Unlocking Pain Therapeutics: How to Find the Right Target and Treatment Approach

The approval of the selective NaV1.8 inhibitor Suzetrigine for acute pain has renewed optimism for developing novel analgesics, yet the clinical failure of its successor VX993 highlights the persistent difficulty of translating promising pain targets into effective therapies. This review examines why progress has been limited and how modern human centered approaches can reshape pain drug discovery. Human genetic studies from large biobanks demonstrate that genetically supported targets have a higher likelihood of clinical success. However, for pain, the relationship between genetic association and therapeutic efficacy is complex. Rare mutations in NaV1.7 and NaV1.8 strongly validate these channels as valid pain targets, yet common variant studies reveal little association with chronic pain risk, underscoring a polygenic and pathway level architecture rather than single gene causation. Human transcriptomic atlases of dorsal root ganglia (DRG) reveal extensive redundancy across NaV channel isoforms, helping explain the modest efficacy of selective NaV1.8 inhibition and pointing toward the need for multi target or pathway wide approaches. Multiomic analyses in osteoarthritis highlight additional pain generating mechanisms, including synovial inflammation, neuroimmune interactions, metabolic dysregulation, and osteoclast activity, along with the involvement of specific nociceptor subtypes. Human DRG electrophysiology and PK/PD modeling show that Suzetrigine achieves high NaV1.8 target engagement yet cannot fully silence nociceptors, and that central not solely peripheral NaV1.8 channel blockade may be required for robust analgesia.
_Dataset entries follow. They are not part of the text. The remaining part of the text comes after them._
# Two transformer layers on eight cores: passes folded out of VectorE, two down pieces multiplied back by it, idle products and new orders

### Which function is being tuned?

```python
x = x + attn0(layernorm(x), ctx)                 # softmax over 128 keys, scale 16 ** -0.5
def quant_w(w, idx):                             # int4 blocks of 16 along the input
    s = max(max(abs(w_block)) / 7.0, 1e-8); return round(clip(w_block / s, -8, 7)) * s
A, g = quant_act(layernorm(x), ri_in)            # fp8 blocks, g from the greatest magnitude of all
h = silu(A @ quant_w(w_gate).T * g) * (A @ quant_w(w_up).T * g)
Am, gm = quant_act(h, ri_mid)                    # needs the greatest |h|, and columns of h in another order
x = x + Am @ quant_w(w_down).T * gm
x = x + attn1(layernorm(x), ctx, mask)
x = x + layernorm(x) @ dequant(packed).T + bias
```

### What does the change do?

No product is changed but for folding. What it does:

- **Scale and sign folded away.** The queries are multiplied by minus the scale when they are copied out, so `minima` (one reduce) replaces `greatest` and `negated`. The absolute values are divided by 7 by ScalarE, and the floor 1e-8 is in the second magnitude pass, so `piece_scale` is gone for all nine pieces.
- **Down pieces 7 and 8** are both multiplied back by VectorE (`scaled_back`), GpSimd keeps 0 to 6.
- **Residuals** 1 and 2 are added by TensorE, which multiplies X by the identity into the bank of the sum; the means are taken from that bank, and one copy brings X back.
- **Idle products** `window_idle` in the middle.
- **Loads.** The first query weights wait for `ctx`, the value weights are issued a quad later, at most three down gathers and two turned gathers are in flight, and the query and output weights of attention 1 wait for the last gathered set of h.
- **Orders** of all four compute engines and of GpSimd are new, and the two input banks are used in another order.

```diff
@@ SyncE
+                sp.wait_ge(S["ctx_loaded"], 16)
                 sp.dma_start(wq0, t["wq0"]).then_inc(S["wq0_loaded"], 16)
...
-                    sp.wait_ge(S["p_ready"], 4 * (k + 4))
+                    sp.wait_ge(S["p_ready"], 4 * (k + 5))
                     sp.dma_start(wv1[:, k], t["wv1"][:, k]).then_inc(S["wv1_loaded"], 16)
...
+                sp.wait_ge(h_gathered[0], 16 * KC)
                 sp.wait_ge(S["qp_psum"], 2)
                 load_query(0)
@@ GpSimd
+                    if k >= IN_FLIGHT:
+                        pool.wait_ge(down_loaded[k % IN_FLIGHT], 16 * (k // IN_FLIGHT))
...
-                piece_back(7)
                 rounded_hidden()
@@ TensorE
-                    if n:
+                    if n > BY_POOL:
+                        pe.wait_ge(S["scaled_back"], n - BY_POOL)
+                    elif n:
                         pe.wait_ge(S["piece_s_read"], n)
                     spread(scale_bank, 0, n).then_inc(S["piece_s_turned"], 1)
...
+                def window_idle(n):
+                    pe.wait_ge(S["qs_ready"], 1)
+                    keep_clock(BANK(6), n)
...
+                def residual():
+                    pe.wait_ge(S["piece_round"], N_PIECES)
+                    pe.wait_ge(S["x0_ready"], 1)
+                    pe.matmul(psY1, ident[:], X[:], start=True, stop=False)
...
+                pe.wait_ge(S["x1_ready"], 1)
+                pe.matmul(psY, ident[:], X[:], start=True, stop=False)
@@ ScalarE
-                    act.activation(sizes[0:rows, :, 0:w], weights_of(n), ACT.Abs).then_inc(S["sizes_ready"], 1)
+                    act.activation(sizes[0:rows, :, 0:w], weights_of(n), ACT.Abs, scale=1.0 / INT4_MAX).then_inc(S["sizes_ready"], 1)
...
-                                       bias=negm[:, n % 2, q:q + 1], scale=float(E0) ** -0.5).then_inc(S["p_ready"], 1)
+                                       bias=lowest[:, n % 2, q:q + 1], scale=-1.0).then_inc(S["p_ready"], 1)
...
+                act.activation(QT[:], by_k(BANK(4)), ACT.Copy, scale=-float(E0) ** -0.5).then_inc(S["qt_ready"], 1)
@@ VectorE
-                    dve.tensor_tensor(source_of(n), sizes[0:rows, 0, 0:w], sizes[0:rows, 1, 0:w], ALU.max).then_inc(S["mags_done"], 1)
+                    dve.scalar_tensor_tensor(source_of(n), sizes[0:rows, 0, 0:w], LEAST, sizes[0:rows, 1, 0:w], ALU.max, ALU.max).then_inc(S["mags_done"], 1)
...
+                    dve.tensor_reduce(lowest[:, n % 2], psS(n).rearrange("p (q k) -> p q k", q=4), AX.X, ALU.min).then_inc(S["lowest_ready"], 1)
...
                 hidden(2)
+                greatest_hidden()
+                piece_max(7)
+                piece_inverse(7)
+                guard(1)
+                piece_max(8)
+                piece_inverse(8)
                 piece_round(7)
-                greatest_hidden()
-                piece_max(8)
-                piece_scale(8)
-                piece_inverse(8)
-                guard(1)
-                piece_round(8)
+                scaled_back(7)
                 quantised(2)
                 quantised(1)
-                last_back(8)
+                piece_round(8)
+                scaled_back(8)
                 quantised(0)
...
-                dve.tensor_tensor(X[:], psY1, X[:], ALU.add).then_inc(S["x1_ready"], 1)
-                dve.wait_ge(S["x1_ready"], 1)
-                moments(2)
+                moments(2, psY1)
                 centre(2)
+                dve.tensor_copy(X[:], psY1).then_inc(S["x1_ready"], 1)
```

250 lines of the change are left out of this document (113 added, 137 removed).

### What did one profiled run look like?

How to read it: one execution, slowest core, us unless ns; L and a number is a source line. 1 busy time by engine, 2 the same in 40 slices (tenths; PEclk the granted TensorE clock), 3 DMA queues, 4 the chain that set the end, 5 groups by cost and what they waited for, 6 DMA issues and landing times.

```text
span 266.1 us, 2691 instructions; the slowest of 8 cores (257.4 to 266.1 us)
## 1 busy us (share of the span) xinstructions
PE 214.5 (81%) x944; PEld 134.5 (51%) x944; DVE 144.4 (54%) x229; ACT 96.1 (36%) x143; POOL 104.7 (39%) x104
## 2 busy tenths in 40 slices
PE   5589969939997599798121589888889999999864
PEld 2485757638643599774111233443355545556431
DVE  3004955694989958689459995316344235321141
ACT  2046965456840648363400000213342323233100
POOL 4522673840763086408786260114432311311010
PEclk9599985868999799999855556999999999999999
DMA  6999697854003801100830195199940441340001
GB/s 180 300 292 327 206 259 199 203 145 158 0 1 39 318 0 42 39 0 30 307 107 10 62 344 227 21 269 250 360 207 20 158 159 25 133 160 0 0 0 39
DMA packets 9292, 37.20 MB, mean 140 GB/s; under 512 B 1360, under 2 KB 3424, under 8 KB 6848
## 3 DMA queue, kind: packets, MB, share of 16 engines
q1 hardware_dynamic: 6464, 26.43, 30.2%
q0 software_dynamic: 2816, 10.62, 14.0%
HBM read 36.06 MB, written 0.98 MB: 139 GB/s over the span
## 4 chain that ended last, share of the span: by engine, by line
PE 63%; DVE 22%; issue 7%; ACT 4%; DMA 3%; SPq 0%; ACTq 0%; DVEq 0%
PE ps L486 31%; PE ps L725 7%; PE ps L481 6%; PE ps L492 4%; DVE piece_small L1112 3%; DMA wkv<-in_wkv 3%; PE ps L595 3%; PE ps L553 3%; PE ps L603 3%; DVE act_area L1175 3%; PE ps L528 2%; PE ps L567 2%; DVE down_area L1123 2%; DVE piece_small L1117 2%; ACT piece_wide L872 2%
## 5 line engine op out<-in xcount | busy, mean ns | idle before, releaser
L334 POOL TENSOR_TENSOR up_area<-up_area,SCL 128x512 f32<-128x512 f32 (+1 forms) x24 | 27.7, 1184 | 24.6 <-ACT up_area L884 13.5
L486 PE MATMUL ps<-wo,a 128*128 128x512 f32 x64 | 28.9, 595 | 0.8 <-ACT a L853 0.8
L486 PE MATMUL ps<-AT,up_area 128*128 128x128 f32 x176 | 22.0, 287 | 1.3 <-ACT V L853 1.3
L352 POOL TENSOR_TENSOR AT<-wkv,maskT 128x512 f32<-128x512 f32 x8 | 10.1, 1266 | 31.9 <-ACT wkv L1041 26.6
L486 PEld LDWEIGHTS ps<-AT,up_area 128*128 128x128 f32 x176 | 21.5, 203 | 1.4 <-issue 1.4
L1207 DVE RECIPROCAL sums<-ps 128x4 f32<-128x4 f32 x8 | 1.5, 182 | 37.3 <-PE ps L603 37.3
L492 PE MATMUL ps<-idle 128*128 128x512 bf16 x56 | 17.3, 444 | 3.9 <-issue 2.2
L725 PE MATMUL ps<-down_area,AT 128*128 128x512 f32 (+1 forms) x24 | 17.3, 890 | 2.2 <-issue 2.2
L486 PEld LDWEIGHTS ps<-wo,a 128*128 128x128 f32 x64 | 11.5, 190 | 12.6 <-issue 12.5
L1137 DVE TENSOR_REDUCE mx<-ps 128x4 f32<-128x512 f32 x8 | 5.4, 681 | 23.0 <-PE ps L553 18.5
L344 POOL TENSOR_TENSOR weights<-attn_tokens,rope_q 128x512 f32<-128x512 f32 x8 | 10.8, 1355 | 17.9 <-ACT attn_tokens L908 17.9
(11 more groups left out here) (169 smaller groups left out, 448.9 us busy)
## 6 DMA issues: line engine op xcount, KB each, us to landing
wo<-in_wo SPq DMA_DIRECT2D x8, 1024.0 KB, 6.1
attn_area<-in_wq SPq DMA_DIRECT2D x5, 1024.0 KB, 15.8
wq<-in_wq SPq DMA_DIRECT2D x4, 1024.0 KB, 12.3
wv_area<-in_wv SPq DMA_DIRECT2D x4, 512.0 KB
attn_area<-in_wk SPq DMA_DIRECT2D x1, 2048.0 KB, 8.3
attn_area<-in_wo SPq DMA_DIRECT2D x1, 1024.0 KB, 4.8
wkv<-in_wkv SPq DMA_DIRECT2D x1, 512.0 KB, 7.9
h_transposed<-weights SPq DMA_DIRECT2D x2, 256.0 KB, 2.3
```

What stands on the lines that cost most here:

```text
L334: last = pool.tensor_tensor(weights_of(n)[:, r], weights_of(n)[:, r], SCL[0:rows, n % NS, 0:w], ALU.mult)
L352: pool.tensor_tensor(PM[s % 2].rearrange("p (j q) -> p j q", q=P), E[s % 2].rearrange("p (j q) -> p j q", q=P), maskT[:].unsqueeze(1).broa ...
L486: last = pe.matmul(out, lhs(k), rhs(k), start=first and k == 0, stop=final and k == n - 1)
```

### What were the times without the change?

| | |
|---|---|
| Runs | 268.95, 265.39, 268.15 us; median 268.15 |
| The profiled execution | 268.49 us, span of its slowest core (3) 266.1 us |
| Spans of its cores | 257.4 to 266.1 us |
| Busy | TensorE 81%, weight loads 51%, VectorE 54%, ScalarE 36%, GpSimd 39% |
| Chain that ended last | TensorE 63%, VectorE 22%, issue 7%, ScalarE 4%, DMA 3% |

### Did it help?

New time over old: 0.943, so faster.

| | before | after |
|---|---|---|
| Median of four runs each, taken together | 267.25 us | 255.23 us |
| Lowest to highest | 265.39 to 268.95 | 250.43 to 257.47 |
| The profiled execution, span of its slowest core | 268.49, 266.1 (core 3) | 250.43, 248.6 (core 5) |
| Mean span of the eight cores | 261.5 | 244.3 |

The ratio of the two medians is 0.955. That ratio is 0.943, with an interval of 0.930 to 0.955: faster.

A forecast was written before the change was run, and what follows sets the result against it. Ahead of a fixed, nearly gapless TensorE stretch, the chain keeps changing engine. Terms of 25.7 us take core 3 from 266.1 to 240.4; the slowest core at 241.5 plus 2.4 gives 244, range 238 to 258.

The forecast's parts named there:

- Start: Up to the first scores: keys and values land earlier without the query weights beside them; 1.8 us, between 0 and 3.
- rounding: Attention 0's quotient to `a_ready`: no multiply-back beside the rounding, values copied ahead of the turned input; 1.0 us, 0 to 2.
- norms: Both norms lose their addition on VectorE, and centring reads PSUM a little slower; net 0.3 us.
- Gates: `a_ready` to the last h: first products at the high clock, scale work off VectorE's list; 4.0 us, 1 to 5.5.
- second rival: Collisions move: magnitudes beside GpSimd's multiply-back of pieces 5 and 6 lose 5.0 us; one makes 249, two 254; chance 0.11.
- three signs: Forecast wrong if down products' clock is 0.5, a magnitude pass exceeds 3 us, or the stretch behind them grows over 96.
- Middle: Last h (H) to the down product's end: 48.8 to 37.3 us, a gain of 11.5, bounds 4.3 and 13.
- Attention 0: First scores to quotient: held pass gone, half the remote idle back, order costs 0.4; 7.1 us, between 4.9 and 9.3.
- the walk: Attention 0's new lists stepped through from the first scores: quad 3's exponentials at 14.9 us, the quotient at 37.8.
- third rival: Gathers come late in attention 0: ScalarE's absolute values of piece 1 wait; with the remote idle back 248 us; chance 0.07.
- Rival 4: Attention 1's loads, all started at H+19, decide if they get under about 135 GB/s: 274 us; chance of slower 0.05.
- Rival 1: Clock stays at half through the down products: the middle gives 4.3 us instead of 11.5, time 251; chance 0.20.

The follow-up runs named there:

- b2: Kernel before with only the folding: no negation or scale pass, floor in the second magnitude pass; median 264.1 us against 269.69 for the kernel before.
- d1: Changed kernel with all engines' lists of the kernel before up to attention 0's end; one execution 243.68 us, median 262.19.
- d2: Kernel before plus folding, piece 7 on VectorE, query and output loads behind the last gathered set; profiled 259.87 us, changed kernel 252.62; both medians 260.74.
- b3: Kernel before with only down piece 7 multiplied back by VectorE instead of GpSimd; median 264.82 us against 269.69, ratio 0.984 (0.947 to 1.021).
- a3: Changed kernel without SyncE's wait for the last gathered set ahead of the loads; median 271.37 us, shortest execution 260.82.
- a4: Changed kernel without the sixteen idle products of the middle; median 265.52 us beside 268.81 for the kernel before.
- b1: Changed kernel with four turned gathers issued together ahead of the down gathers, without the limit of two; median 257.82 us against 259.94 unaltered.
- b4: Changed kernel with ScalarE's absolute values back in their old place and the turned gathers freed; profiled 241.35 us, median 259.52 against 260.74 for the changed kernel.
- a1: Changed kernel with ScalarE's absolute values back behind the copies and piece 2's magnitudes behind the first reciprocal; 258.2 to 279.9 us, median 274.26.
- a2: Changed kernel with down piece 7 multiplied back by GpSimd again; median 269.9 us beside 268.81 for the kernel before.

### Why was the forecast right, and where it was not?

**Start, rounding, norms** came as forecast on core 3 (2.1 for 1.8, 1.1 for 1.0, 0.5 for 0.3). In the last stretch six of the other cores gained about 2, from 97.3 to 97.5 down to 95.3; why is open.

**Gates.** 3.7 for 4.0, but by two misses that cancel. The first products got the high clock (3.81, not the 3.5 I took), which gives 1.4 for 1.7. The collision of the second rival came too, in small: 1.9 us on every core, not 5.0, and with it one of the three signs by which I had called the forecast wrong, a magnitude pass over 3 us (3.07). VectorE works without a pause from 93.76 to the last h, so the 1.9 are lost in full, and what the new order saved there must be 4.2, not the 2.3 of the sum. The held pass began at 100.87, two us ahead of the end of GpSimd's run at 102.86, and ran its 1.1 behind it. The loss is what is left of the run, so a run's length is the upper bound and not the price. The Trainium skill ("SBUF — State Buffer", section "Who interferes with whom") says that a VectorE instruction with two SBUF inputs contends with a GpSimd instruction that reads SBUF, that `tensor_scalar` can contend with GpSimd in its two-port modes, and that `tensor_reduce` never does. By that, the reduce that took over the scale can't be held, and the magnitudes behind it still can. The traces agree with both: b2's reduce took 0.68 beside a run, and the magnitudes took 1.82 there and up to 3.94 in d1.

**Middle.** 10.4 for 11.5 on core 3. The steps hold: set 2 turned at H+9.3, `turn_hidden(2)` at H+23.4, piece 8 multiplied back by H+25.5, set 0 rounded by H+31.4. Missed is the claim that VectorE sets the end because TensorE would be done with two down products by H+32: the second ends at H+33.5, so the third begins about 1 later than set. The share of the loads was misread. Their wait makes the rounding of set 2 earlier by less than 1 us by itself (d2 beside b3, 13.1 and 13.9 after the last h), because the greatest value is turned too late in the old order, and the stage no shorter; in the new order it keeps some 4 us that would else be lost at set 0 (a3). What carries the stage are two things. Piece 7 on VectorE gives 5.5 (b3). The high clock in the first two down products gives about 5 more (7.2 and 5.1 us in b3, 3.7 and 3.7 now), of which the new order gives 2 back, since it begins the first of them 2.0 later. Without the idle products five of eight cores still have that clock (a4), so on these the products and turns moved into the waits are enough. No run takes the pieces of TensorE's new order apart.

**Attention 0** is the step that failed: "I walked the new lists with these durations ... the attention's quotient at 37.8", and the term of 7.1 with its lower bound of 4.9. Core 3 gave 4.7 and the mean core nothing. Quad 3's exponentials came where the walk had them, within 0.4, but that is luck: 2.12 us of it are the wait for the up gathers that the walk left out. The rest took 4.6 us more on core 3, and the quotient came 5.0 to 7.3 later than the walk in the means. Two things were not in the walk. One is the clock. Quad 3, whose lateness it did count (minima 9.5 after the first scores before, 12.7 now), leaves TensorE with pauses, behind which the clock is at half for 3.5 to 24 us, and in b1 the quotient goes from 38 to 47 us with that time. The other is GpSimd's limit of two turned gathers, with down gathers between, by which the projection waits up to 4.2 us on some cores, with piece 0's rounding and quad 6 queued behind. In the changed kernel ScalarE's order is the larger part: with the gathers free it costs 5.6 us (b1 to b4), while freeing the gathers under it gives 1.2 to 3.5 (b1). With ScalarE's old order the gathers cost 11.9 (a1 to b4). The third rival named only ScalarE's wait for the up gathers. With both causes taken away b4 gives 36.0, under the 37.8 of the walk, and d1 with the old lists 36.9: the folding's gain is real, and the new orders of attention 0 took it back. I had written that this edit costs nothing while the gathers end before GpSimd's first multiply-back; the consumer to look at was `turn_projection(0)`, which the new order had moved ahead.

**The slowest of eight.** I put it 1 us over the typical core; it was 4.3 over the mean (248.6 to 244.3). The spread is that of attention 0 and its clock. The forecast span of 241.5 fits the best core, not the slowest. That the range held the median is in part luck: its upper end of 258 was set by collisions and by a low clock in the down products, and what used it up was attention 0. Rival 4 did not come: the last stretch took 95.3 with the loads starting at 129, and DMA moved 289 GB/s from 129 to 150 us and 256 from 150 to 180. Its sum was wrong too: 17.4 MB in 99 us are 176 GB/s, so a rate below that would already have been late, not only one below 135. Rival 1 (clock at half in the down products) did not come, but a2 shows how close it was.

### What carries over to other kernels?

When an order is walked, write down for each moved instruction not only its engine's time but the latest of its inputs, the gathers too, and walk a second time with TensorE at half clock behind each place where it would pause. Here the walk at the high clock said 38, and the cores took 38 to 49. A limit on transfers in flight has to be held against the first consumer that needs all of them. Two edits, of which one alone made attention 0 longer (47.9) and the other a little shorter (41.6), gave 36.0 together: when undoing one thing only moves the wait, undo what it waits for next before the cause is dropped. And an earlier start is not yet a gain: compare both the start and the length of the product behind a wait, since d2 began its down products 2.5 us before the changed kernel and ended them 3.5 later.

This helps explain the failures of peripherally restricted NaV1.7, NaV1.8 and TRPA1 channel blockers. Despite limitations, animal models remain essential for capturing integrated physiological responses and active drug metabolites not evident in vitro. Together, these findings support a more rigorous framework for target validation, integrating human genetics, multiomics, electrophysiology, and translational pharmacology to guide the development of next generation of pain therapeutics.